Moreover, I love how the characters’ opening narration begins and ends the same but highlights the differences in their personalities. This narration drives home the first issue’s notion that these disparate characters have more in common than meets the eye. Their goals mirror one another, and this issue’s artwork goes a long way in visually representing this idea. The two-page spread of Barry and Arthur’s attacks on the invader is perfection. Georgiev’s artwork illustrates how their strategies are different, but the punchline of this sequence is a haymaker from both heroes. In an issue full of outstanding artwork, these pages are my favorite.
Following Barry’s failure to defeat the Void using temperature and gravity, our heroes travel to Atlantis’s Central Core to use Mera’s analysis unit to learn more about this threat. In this sequence, we learn the truth behind the invader’s presence: they hunt and eat the Speed Force. I love how Barry’s narration is both analytical and fast-paced throughout this sequence. As a result, Collin Kelly and Jackson Lanzing have perfectly captured his characterization. Additionally, Troy Peteri’s letters on Flash’s dialogue expertly convey the character’s cadence and personality.
After learning the Voidsong’s secret, Aquaman and The Flash confront one of the Void’s ships above Atlantis. Despite their success in freeing Atlantis from the Voidsong’s horrific harmony, something is eating away at the Scarlet Speedster. Instead of pursuing the Fastest Man Alive, the Void’s ships went straight for the heart of Atlantis. It is during this moment that we learn Aquaman’s horrible secret. Stealing Barry’s personal data, he has constructed Typhon, a spaceship powered by the Speed Force. Arthur’s dream is for his people to travel to the final frontier.
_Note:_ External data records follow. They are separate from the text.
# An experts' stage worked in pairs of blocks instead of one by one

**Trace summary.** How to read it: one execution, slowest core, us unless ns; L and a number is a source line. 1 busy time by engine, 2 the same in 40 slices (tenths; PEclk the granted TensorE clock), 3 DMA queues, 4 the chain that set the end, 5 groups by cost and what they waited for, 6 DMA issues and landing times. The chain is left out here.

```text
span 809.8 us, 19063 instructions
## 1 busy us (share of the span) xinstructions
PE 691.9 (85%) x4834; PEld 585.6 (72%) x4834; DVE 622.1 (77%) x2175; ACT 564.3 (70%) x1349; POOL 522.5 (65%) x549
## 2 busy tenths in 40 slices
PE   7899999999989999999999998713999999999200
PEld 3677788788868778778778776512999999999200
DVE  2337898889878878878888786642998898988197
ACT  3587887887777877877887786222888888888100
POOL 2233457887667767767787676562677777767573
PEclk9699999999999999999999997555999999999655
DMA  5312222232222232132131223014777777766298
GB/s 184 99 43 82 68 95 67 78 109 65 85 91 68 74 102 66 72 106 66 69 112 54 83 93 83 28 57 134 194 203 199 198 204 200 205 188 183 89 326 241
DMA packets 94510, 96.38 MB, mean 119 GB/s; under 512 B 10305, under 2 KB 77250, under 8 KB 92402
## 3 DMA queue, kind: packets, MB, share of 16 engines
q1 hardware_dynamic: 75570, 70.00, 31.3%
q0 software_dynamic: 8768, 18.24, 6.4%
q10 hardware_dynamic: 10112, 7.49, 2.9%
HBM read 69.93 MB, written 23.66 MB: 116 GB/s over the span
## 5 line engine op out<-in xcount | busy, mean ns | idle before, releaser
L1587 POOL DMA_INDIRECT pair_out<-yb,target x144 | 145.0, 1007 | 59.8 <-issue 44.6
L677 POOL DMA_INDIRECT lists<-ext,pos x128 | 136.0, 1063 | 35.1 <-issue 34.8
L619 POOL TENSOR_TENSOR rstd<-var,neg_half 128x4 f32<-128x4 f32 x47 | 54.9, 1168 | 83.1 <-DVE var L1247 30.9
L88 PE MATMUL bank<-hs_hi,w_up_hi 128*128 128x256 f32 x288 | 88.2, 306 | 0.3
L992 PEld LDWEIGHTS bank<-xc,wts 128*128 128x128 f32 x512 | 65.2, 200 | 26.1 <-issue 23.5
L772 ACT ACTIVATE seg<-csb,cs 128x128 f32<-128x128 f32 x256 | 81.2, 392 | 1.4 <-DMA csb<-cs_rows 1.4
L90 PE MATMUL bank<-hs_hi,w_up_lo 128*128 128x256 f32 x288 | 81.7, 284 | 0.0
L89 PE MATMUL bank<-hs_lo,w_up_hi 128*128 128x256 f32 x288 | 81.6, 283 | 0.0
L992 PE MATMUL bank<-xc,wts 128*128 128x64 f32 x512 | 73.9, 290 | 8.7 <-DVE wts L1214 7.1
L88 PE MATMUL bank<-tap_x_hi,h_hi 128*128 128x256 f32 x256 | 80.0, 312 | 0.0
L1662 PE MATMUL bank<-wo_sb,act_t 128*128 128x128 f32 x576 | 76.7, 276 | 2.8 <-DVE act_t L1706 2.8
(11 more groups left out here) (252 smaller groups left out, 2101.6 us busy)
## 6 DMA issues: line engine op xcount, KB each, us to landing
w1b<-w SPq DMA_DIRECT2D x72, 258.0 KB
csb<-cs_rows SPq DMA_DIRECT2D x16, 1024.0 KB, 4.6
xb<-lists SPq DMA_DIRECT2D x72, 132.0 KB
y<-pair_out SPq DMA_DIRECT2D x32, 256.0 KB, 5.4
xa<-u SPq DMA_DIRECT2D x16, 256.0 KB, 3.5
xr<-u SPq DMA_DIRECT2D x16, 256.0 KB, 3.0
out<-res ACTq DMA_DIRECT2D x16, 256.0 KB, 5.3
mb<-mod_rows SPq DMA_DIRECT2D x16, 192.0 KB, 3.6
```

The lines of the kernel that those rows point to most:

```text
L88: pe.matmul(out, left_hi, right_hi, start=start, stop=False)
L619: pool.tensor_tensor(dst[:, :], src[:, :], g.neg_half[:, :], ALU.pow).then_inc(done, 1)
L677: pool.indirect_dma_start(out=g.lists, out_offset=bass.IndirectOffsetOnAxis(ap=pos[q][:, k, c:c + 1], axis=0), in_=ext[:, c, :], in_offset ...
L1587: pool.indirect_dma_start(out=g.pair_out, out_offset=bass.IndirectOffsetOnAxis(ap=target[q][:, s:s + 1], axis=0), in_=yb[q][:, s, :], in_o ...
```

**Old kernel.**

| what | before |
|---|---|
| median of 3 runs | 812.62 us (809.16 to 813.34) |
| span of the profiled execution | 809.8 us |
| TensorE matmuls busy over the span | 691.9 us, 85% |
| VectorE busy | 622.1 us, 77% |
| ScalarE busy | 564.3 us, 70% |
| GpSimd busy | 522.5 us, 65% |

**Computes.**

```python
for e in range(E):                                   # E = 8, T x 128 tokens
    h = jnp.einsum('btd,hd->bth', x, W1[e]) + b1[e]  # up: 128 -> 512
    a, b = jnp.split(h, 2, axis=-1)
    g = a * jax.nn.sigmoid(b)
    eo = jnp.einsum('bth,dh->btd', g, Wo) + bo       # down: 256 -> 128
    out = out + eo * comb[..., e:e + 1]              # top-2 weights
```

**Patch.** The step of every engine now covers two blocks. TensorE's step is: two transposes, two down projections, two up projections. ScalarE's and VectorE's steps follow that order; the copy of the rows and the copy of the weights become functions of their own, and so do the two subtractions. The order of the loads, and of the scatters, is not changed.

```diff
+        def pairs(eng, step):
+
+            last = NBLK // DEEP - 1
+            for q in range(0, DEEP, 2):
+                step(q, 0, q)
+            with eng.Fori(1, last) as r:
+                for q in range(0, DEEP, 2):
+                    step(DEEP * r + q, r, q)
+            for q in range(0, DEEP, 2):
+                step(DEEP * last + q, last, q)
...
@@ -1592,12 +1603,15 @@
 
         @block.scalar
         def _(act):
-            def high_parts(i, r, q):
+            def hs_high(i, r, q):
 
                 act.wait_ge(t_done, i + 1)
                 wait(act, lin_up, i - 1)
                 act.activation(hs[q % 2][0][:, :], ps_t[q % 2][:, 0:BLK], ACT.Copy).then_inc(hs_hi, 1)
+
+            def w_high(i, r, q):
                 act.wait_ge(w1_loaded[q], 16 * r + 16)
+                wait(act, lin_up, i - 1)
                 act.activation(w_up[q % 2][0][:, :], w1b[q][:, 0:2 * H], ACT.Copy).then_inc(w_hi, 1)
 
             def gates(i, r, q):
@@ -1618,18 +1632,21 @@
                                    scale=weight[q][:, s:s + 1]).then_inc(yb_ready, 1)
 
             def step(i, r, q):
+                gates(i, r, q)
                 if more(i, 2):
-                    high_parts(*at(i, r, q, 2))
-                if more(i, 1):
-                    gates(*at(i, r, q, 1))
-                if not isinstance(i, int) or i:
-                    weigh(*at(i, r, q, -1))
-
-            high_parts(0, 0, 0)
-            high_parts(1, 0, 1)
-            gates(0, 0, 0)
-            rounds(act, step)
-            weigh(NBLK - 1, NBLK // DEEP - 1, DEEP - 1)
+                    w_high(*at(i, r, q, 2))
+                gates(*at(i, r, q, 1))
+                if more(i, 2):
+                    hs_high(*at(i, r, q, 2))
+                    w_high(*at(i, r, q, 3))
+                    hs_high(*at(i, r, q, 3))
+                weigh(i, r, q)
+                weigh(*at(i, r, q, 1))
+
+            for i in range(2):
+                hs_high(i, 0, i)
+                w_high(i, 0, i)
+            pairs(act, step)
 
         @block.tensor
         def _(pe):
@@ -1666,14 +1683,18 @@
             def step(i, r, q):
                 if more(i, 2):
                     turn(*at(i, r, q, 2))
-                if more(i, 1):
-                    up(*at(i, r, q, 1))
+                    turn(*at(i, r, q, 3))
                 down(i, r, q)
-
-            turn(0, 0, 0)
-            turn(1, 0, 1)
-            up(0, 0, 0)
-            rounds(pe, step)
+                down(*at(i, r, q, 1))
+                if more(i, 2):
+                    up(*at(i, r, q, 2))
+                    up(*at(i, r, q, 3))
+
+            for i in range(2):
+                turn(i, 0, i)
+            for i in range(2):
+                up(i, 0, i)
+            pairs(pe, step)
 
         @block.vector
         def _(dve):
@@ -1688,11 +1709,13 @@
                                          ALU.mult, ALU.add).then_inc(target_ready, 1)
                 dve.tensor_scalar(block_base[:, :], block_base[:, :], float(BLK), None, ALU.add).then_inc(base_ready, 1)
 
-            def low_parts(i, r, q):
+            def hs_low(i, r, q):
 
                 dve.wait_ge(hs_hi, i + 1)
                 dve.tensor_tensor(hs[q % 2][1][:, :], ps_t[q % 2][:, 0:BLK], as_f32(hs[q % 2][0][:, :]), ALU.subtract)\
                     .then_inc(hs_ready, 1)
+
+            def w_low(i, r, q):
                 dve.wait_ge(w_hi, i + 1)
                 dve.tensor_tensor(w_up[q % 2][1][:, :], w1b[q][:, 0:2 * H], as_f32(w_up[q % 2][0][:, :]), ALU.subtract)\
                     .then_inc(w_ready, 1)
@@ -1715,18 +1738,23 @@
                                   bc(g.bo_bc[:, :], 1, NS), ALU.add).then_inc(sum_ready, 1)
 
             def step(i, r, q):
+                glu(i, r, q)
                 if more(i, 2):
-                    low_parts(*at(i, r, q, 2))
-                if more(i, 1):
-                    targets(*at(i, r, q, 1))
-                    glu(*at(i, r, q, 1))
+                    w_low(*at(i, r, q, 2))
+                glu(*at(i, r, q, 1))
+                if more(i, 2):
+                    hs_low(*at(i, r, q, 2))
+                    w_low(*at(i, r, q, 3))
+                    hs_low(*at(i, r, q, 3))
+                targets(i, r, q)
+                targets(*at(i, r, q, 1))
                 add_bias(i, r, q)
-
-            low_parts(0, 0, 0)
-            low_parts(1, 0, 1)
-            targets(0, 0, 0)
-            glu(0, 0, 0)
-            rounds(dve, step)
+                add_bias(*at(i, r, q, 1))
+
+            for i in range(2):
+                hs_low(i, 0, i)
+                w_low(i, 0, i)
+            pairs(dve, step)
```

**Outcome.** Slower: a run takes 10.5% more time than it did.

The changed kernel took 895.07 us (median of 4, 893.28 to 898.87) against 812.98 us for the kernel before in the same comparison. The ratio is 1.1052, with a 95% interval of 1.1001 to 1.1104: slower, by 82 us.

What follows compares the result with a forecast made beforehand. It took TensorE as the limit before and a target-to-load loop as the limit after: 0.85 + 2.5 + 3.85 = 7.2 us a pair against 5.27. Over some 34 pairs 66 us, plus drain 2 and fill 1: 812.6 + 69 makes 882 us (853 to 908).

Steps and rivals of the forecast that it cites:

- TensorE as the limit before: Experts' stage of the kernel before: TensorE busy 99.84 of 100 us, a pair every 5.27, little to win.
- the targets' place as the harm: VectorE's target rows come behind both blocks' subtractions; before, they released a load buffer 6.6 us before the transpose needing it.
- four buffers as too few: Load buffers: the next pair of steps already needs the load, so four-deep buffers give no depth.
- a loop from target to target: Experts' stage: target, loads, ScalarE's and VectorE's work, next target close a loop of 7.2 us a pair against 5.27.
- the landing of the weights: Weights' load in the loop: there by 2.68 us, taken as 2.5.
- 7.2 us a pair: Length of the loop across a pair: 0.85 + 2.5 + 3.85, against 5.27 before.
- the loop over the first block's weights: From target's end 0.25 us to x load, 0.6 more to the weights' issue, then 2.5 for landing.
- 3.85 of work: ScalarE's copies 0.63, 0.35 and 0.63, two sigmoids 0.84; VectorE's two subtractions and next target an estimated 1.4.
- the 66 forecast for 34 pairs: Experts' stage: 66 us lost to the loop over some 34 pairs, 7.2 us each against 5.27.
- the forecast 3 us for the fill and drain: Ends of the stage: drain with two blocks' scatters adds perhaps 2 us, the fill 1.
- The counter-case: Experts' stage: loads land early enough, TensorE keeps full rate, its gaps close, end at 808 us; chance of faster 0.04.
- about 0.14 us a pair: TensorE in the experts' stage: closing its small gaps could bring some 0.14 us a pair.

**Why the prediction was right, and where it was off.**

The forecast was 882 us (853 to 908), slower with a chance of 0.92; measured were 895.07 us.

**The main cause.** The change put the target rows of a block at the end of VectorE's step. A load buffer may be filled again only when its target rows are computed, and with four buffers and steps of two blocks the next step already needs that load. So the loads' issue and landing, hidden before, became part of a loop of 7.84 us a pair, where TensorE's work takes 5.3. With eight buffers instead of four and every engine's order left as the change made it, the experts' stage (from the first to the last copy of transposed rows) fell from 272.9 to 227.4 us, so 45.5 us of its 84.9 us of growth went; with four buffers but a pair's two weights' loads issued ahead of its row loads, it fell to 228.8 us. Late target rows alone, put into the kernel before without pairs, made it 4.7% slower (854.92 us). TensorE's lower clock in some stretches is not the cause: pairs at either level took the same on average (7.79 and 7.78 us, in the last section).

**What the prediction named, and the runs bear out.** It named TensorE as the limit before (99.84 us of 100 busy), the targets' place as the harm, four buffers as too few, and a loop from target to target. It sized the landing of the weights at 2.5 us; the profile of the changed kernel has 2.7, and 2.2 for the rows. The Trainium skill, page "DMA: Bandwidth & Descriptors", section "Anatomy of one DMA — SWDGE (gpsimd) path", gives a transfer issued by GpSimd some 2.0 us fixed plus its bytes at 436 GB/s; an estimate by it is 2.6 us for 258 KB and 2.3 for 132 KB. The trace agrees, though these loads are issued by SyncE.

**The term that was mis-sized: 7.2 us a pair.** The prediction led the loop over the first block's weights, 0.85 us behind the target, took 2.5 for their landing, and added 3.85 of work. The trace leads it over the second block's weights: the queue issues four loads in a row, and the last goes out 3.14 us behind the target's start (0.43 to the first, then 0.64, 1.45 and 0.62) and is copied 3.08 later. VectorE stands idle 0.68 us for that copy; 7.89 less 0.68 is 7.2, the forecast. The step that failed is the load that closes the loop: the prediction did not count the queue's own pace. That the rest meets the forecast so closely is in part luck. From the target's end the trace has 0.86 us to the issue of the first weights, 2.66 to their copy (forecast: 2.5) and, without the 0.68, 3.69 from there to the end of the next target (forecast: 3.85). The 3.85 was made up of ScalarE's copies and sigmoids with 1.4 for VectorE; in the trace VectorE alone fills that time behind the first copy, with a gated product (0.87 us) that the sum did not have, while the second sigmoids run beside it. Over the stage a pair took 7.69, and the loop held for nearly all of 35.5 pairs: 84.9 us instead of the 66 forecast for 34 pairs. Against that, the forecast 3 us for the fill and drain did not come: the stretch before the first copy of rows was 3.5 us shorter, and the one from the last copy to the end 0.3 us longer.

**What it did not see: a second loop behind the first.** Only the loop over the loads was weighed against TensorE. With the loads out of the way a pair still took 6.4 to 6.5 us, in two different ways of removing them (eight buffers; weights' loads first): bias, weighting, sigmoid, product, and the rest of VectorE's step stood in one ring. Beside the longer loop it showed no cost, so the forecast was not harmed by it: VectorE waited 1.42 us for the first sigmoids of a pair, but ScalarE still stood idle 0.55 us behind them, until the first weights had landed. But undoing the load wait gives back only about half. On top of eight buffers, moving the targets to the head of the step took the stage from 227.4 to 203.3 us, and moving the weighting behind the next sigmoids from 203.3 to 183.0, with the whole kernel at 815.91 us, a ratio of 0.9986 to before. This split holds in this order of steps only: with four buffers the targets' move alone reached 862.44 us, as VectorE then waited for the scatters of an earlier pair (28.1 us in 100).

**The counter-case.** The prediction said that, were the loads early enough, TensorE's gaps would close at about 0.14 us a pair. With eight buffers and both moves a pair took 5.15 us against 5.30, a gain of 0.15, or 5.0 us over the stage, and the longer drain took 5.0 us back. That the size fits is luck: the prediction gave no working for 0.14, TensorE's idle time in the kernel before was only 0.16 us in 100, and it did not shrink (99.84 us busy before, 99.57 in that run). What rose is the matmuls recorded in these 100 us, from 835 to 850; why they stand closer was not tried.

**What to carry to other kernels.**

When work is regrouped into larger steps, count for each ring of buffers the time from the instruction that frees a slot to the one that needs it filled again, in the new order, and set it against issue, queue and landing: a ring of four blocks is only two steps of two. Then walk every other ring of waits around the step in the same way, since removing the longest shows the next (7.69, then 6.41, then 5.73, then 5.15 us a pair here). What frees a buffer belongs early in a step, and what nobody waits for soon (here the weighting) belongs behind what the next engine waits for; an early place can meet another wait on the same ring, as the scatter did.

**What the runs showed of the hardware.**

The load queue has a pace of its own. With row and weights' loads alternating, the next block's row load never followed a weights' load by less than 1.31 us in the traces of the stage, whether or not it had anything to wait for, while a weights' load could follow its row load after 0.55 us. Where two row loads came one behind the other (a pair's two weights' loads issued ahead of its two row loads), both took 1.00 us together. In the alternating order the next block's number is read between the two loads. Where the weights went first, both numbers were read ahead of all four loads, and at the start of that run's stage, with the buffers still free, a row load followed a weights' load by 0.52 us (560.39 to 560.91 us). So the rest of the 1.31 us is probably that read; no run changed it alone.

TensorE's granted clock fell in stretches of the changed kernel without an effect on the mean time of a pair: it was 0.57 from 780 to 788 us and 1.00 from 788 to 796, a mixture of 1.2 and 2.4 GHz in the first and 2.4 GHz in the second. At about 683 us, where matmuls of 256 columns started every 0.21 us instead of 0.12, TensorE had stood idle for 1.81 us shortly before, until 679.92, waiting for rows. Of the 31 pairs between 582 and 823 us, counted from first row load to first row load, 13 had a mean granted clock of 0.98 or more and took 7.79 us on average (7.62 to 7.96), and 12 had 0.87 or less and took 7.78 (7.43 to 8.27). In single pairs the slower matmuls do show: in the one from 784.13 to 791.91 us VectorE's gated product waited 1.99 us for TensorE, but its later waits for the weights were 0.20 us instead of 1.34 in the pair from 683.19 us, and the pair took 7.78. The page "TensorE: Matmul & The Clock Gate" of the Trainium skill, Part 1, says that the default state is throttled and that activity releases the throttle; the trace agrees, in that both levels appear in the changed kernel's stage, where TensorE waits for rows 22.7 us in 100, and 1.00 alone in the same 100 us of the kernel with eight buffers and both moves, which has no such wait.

This goal makes sense, I suppose, because space is an ocean of stars. With this reveal, Collin Kelly and Jackson Lanzing have done an excellent job grounding the conflict in the strained relationship between these two characters. Although I find the Void scientifically fascinating, I am wholly invested in reading the fallout from this revelation and hopeful for the duo’s reconciliation.
“What did you do?”
Although I have previously discussed Aquaman and The Flash: Voidsong #2’s artwork, I would be remiss if I did not mention Rain Beredo’s colors. Beredo’s colors perfectly capture the balance between our heroes’ bright colors and the Void’s darkness. It’s a juxtaposition necessary for contrasting our heroes’ hope with the invader’s dark desires. One sequence depicts Aquaman and the Flash going to the Void’s church. Beredo’s work gives this corrupt cathedral an ethereal, stained glass appearance. These panels are hauntingly beautiful.
If I had to nitpick with this issue, one of my only complaints is with Flash’s appearance in a few panels. At times, the Fastest Man Alive’s cowl has a shape that feels off. As a result, the top of his head feels disproportionate to his face. This gripe is minor, however, and it does not hurt the overall story.
Constructed on finely tuned characterization, Aquaman and The Flash: Voidsong #2 is a beautiful hymn of relationship building and betrayal. Kelly and Lanzing wisely allow the relationship between these two heroes to propel the plot. As a result, Aquaman and The Flash: Voidsong #2 strikes the perfect balance between narrative progression and character exploration. Georgiev’s artwork does an excellent job illustrating how the heroes’ strategies are different, but their punchline remains the same. Additionally, Beredo’s colors perfectly capture the balance between our heroes’ bright colors and the Void’s darkness.